Show that the linear operator $T$ given by $(Tf)(x) = \frac{1}{\pi} \int_0^{\infty} \frac{f(y)}{(x+y)} dy$ is bounded on $L^2(0, \infty)$ with norm $||T|| \leq 1$.

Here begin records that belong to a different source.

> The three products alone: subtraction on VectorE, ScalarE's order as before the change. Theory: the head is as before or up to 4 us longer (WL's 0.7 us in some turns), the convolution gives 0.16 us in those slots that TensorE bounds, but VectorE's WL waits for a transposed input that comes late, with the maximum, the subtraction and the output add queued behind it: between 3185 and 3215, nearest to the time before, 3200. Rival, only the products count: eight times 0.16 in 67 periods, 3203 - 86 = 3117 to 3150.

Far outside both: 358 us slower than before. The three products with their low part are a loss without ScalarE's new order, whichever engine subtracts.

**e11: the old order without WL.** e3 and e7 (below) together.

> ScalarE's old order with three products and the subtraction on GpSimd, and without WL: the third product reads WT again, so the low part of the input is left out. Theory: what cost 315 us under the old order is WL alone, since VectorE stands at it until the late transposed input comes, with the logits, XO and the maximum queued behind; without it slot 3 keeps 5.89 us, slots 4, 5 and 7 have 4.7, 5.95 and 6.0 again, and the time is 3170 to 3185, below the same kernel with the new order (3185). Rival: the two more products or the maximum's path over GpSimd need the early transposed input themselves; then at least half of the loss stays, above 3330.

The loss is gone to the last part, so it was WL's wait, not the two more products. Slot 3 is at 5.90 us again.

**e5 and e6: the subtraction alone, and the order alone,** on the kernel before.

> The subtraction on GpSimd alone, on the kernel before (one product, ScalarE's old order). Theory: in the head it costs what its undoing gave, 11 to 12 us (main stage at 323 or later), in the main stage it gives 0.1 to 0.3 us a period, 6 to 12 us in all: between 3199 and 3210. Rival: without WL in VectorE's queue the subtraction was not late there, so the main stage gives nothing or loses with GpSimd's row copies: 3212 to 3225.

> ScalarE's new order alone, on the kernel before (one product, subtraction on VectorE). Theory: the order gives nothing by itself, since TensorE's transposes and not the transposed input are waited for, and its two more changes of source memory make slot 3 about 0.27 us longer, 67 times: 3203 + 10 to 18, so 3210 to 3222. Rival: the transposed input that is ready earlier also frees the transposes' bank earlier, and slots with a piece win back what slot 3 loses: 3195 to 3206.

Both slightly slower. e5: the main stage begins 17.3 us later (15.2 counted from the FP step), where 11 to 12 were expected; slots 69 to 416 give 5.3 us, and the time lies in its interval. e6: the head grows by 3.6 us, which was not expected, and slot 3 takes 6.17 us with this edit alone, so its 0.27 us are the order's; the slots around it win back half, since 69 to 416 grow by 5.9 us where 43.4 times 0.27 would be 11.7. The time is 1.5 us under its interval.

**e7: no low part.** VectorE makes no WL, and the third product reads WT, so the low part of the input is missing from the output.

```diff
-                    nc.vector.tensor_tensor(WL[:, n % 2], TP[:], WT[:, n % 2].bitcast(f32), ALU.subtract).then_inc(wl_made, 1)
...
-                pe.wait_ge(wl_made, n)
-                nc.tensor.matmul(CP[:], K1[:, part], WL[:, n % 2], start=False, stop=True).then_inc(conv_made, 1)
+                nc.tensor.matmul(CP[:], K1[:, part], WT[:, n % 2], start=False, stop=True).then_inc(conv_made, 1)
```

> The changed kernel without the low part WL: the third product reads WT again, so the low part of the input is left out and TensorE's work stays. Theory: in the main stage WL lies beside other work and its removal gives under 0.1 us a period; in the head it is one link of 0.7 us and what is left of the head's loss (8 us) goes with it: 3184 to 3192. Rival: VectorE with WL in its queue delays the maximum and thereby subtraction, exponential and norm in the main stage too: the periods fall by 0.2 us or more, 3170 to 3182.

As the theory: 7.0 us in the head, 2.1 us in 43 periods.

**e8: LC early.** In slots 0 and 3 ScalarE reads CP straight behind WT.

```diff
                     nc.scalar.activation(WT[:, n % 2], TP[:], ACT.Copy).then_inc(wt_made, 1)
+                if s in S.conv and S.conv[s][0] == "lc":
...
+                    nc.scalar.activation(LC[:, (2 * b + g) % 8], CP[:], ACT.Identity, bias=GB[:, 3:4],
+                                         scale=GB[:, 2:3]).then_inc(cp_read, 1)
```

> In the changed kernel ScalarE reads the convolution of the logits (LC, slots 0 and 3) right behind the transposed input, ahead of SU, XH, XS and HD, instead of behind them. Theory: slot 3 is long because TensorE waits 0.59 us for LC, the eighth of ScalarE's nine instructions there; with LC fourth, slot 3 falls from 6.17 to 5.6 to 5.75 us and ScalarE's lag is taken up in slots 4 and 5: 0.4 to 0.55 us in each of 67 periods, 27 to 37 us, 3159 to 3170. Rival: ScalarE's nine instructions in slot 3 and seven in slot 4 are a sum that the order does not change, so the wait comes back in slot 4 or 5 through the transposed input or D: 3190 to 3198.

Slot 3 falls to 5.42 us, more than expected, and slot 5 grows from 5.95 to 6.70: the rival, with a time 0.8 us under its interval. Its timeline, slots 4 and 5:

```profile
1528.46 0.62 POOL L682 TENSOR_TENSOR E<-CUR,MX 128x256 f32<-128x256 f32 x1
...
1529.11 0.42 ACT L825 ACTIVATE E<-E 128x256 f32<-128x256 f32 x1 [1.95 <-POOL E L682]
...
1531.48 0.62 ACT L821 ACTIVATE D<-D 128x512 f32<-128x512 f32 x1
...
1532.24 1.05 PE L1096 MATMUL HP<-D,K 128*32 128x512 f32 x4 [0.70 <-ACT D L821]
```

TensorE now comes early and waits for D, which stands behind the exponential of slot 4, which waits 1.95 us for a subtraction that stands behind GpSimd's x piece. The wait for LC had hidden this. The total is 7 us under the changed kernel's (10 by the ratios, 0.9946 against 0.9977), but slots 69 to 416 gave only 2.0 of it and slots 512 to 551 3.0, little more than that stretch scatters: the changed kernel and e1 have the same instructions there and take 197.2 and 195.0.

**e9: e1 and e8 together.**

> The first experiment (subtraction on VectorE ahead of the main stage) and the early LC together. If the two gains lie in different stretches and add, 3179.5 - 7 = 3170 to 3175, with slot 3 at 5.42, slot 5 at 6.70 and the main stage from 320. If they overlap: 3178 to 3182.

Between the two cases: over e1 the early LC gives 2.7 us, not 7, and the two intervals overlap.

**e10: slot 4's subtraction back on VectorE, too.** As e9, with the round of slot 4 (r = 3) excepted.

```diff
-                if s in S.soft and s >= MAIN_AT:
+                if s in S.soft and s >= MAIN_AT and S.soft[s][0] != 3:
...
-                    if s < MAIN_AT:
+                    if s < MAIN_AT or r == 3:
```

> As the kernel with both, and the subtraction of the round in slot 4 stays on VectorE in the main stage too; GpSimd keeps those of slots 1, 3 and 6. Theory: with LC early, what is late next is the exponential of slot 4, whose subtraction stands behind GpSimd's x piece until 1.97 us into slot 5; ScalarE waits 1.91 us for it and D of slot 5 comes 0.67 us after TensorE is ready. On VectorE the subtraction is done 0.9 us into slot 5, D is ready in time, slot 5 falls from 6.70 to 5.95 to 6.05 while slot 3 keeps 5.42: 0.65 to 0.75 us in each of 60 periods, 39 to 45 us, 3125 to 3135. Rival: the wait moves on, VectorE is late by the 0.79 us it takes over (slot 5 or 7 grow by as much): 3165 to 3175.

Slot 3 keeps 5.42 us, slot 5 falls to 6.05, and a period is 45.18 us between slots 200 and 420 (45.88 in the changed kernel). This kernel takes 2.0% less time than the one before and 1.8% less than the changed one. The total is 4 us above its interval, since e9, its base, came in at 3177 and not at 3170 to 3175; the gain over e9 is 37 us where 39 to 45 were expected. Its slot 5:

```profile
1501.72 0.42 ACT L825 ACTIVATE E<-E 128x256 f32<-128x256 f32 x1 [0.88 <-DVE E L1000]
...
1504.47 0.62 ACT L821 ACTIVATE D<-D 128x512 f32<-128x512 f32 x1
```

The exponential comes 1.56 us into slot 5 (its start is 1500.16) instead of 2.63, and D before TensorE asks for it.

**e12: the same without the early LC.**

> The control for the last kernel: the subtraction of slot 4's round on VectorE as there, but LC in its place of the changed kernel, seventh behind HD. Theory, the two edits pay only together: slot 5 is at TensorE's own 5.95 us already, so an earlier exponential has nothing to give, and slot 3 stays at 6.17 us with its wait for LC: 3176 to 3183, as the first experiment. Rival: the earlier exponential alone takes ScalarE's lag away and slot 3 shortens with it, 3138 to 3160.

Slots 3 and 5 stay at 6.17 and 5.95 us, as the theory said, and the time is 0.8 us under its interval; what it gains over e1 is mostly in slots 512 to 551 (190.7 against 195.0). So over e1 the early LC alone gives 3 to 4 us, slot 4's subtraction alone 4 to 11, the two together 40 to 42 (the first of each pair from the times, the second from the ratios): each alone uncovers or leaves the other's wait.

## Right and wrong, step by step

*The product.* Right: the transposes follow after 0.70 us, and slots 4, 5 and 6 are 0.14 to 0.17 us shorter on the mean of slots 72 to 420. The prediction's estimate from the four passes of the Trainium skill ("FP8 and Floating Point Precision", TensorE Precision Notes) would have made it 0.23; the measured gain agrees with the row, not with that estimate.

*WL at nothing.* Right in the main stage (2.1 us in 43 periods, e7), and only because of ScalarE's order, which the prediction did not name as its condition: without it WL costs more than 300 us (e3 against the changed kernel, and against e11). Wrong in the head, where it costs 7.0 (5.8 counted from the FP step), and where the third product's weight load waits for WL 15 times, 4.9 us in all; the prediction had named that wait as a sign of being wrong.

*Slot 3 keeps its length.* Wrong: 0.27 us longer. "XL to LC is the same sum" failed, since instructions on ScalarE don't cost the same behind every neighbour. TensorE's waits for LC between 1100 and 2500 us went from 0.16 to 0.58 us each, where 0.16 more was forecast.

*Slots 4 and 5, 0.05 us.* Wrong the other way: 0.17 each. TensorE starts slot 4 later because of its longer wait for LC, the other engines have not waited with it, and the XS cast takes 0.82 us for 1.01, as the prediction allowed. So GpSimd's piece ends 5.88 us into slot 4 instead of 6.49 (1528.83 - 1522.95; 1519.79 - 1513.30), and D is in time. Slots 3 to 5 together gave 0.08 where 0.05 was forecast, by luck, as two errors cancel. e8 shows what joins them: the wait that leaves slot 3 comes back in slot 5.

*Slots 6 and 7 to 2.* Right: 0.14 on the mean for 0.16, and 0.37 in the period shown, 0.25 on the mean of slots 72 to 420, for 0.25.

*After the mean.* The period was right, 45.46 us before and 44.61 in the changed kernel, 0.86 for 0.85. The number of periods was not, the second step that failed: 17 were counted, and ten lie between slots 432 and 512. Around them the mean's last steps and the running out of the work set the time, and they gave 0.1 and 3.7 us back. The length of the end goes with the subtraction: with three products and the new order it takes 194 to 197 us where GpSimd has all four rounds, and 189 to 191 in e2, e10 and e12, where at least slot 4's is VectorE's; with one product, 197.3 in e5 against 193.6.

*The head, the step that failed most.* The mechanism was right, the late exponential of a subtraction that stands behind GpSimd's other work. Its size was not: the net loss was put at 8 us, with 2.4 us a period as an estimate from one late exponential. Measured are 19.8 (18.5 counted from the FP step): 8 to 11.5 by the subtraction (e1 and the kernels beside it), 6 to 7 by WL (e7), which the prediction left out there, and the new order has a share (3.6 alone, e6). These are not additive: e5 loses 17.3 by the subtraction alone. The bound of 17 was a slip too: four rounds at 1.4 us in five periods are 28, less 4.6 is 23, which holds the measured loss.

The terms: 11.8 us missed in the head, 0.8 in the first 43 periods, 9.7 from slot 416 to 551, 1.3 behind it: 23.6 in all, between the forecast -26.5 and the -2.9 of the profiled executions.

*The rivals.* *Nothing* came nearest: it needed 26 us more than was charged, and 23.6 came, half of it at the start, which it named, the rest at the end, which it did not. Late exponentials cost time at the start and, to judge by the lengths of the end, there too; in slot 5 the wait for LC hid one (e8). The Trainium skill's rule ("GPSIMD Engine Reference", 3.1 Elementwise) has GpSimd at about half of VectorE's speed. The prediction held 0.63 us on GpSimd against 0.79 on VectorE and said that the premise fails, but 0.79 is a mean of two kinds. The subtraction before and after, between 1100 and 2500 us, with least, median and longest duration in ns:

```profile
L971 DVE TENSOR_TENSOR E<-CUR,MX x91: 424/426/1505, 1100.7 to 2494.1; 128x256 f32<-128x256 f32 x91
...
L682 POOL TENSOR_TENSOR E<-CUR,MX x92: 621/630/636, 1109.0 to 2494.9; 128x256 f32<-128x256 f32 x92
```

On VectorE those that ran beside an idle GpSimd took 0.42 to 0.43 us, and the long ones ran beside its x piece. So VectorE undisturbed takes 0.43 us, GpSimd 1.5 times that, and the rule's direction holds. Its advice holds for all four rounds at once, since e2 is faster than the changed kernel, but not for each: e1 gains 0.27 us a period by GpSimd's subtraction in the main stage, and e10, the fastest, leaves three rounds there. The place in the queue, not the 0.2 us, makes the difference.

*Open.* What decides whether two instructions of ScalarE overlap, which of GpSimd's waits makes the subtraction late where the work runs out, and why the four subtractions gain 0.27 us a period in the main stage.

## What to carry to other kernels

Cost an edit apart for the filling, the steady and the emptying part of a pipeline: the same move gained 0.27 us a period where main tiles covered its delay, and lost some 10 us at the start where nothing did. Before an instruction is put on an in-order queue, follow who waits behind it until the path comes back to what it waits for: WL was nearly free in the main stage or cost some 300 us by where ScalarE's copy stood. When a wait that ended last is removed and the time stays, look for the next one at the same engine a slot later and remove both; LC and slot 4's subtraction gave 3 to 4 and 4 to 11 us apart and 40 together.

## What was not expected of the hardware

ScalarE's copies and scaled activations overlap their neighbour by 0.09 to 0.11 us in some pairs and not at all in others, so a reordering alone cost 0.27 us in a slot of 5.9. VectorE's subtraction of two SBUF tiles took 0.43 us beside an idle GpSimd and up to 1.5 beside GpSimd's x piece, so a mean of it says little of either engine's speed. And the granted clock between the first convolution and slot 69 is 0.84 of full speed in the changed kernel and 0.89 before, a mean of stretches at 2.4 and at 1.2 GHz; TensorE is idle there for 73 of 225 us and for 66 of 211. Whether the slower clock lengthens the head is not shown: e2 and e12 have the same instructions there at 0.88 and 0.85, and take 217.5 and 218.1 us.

The professor also wrote, $``$In fact, you should observe that $||T|| = 1$, where $$||T|| = \sup\limits_{f\neq 0}\frac{||Tf||_2}{||f||_2}."$$
Upper bound
For any $g\in L^2(0,\infty)$, $$ \begin{align} \int_0^\infty Tf(x)g(x)\,\mathrm{d}x &=\frac1\pi\int_0^\infty\int_0^\infty\frac{f(y)g(x)}{x+y}\,\mathrm{d}y\,\mathrm{d}x\\ &=\frac1\pi\int_0^\infty\int_0^\infty\frac{f(xy)g(x)}{1+y}\,\mathrm{d}y\,\mathrm{d}x\\ &=\frac1\pi\int_0^\infty\int_0^\infty\frac{f(xy)g(x)}{1+y}\,\mathrm{d}x\,\mathrm{d}y\\ &\le\frac1\pi\int_0^\infty\|f\|_2\|g\|_2\frac{y^{-1/2}}{1+y}\mathrm{d}y\\ &=\frac1\pi\|f\|_2\|g\|_2\int_0^\infty\frac2{1+u^2}\,\mathrm{d}u\\ &=\|f\|_2\|g\|_2 \end{align} $$ This says that $\|Tf\|_2\le\|f\|_2$ ; that is, $\|T\|_2\le1$.
Lower bound
Let $$ f(y)=\left\{\begin{array}{} \frac1{\sqrt{y}}&\text{for }1\le y\le\lambda\\ 0&\text{otherwise} \end{array}\right. $$ Then $\|f\|_2=\sqrt{\log(\lambda)}$ . Furthermore, $$ \begin{align} Tf(x) &=\frac1\pi\int_1^\lambda\frac{y^{-1/2}}{x+y}\,\mathrm{d}y\\ &=\frac1{\pi\sqrt{x}}\int_{1/x}^{\lambda/x}\frac{y^{-1/2}}{1+y}\,\mathrm{d}y\\ &=\frac2{\pi\sqrt{x}}\int_{\sqrt{1/x}}^{\sqrt{\lambda/x}}\frac1{1+u^2}\,\mathrm{d}u\\ &=\frac2{\pi\sqrt{x}}\left(\tan^{-1}\left(\sqrt{\lambda/x}\right)-\tan^{-1}\left(\sqrt{1/x}\right)\right)\\ &=\frac2{\pi\sqrt{x}}\tan^{-1}\left(\frac{1-1/\sqrt\lambda}{1+x/\sqrt\lambda}\sqrt{x}\right) \end{align} $$ For any $\alpha\gt0$, $$ \begin{align} \frac{\|Tf\|^2}{\|f\|^2} &=\frac1{\log(\lambda)}\int_0^\infty|Tf(x)|^2\,\mathrm{d}x\\ &\ge\frac4{\pi^2\log(\lambda)}\int_{\lambda^\alpha}^{\lambda^{1-\alpha}}\frac1x\tan^{-1}\left(\frac{1-1/\sqrt{\lambda}}{2}\lambda^{\alpha/2}\right)^2\,\mathrm{d}x\\ &=(1-2\alpha)\frac4{\pi^2}\tan^{-1}\left(\frac{1-1/\sqrt{\lambda}}{2}\lambda^{\alpha/2}\right)^2\\ &\stackrel{\lambda\to\infty}{\to}1-2\alpha \end{align} $$ Since $\alpha\gt0$ was arbitrary, we get that $\|T\|_2\ge1$. Therefore, $\|T\|_2=1$.